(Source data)
================
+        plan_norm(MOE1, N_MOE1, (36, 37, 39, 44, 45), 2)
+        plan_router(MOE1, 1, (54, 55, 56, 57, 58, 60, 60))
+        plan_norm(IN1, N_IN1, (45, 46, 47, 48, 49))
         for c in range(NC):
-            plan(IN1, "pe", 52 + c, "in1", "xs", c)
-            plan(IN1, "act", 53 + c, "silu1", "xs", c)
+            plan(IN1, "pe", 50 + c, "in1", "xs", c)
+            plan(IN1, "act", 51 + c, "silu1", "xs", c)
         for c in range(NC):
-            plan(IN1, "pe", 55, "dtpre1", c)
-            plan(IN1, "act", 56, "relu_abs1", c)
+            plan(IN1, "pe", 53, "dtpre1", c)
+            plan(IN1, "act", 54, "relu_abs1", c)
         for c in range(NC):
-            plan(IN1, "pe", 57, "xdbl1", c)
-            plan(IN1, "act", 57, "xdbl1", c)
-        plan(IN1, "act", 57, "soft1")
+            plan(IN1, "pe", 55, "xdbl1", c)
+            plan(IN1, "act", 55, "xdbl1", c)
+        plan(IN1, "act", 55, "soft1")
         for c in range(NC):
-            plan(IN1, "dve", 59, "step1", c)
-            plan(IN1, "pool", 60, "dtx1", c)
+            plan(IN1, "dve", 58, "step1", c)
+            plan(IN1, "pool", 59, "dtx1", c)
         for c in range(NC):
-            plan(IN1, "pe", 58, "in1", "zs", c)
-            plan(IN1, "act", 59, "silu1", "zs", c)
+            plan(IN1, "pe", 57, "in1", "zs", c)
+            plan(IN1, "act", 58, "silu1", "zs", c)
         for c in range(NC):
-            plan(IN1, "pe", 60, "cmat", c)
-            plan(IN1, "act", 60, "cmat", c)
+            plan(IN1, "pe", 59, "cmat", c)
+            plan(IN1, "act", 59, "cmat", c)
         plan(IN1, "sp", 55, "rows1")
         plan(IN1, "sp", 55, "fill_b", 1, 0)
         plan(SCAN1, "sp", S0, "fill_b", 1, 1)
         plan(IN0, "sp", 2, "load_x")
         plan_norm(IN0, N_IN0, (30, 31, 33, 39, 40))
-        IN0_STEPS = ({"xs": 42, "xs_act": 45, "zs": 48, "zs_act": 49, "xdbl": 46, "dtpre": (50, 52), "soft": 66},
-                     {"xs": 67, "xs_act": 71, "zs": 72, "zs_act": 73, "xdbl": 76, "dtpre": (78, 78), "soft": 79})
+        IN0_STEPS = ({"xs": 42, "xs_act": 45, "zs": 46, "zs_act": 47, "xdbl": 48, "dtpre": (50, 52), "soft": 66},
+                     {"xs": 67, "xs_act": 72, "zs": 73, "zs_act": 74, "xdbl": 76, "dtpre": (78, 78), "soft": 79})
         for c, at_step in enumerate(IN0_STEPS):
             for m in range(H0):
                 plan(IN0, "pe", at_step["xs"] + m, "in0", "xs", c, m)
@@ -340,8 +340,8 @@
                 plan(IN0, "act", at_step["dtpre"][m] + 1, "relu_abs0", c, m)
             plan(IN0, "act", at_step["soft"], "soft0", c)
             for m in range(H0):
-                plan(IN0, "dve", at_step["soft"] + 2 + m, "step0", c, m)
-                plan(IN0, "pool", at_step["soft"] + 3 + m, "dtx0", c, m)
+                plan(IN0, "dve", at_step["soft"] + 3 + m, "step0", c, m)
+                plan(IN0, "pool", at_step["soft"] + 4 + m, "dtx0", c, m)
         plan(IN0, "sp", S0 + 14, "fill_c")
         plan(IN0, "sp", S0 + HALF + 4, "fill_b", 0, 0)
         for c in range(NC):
================
• [THE PROBLEM] Please copy each entry. Leave nothing out.

• [SOLVED EXERCISE]
+        plan_norm(MOE1, N_MOE1, (36, 37, 39, 44, 45), 2)
+        plan_router(MOE1, 1, (54, 55, 56, 57, 58, 60, 60))
+        plan_norm(IN1, N_IN1, (45, 46, 47, 48, 49))
         for c in range(NC):
-            plan(IN1, "pe", 52 + c, "in1", "xs", c)
-            plan(IN1, "act", 53 + c, "silu1", "xs", c)
+            plan(IN1, "pe", 50 + c, "in1", "xs", c)
+            plan(IN1, "act", 51 + c, "silu1", "xs", c)
         for c in range(NC):
-            plan(IN1, "pe", 55, "dtpre1", c)
-            plan(IN1, "act", 56, "relu_abs1", c)
+            plan(IN1, "pe", 53, "dtpre1", c)
+            plan(IN1, "act", 54, "relu_abs1", c)
         for c in range(NC):
-            plan(IN1, "pe", 57, "xdbl1", c)
-            plan(IN1, "act", 57, "xdbl1", c)
-        plan(IN1, "act", 57, "soft1")
+            plan(IN1, "pe", 55, "xdbl1", c)
+            plan(IN1, "act", 55, "xdbl1", c)
+        plan(IN1, "act", 55, "soft1")
         for c in range(NC):
-            plan(IN1, "dve", 59, "step1", c)
-            plan(IN1, "pool", 60, "dtx1", c)
+            plan(IN1, "dve", 58, "step1", c)
+            plan(IN1, "pool", 59, "dtx1", c)
         for c in range(NC):
-            plan(IN1, "pe", 58, "in1", "zs", c)
-            plan(IN1, "act", 59, "silu1", "zs", c)
+            plan(IN1, "pe", 57, "in1", "zs", c)
+            plan(IN1, "act", 58, "silu1", "zs", c)
         for c in range(NC):
-            plan(IN1, "pe", 60, "cmat", c)
-            plan(IN1, "act", 60, "cmat", c)
+            plan(IN1, "pe", 59, "cmat", c)
+            plan(IN1, "act", 59, "cmat", c)
         plan(IN1, "sp", 55, "rows1")
         plan(IN1, "sp", 55, "fill_b", 1, 0)
         plan(SCAN1, "sp", S0, "fill_b", 1, 1)
         plan(IN0, "sp", 2, "load_x")
         plan_norm(IN0, N_IN0, (30, 31, 33, 39, 40))
-        IN0_STEPS = ({"xs": 42, "xs_act": 45, "zs": 48, "zs_act": 49, "xdbl": 46, "dtpre": (50, 52), "soft": 66},
-                     {"xs": 67, "xs_act": 71, "zs": 72, "zs_act": 73, "xdbl": 76, "dtpre": (78, 78), "soft": 79})
+        IN0_STEPS = ({"xs": 42, "xs_act": 45, "zs": 46, "zs_act": 47, "xdbl": 48, "dtpre": (50, 52), "soft": 66},
+                     {"xs": 67, "xs_act": 72, "zs": 73, "zs_act": 74, "xdbl": 76, "dtpre": (78, 78), "soft": 79})
         for c, at_step in enumerate(IN0_STEPS):
             for m in range(H0):
                 plan(IN0, "pe", at_step["xs"] + m, "in0", "xs", c, m)
@@ -340,8 +340,8 @@
                 plan(IN0, "act", at_step["dtpre"][m] + 1, "relu_abs0", c, m)
             plan(IN0, "act", at_step["soft"], "soft0", c)
             for m in range(H0):
-                plan(IN0, "dve", at_step["soft"] + 2 + m, "step0", c, m)
-                plan(IN0, "pool", at_step["soft"] + 3 + m, "dtx0", c, m)
+                plan(IN0, "dve", at_step["soft"] + 3 + m, "step0", c, m)
+                plan(IN0, "pool", at_step["soft"] + 4 + m, "dtx0", c, m)
         plan(IN0, "sp", S0 + 14, "fill_c")
         plan(IN0, "sp", S0 + HALF + 4, "fill_b", 0, 0)
         for c in range(NC):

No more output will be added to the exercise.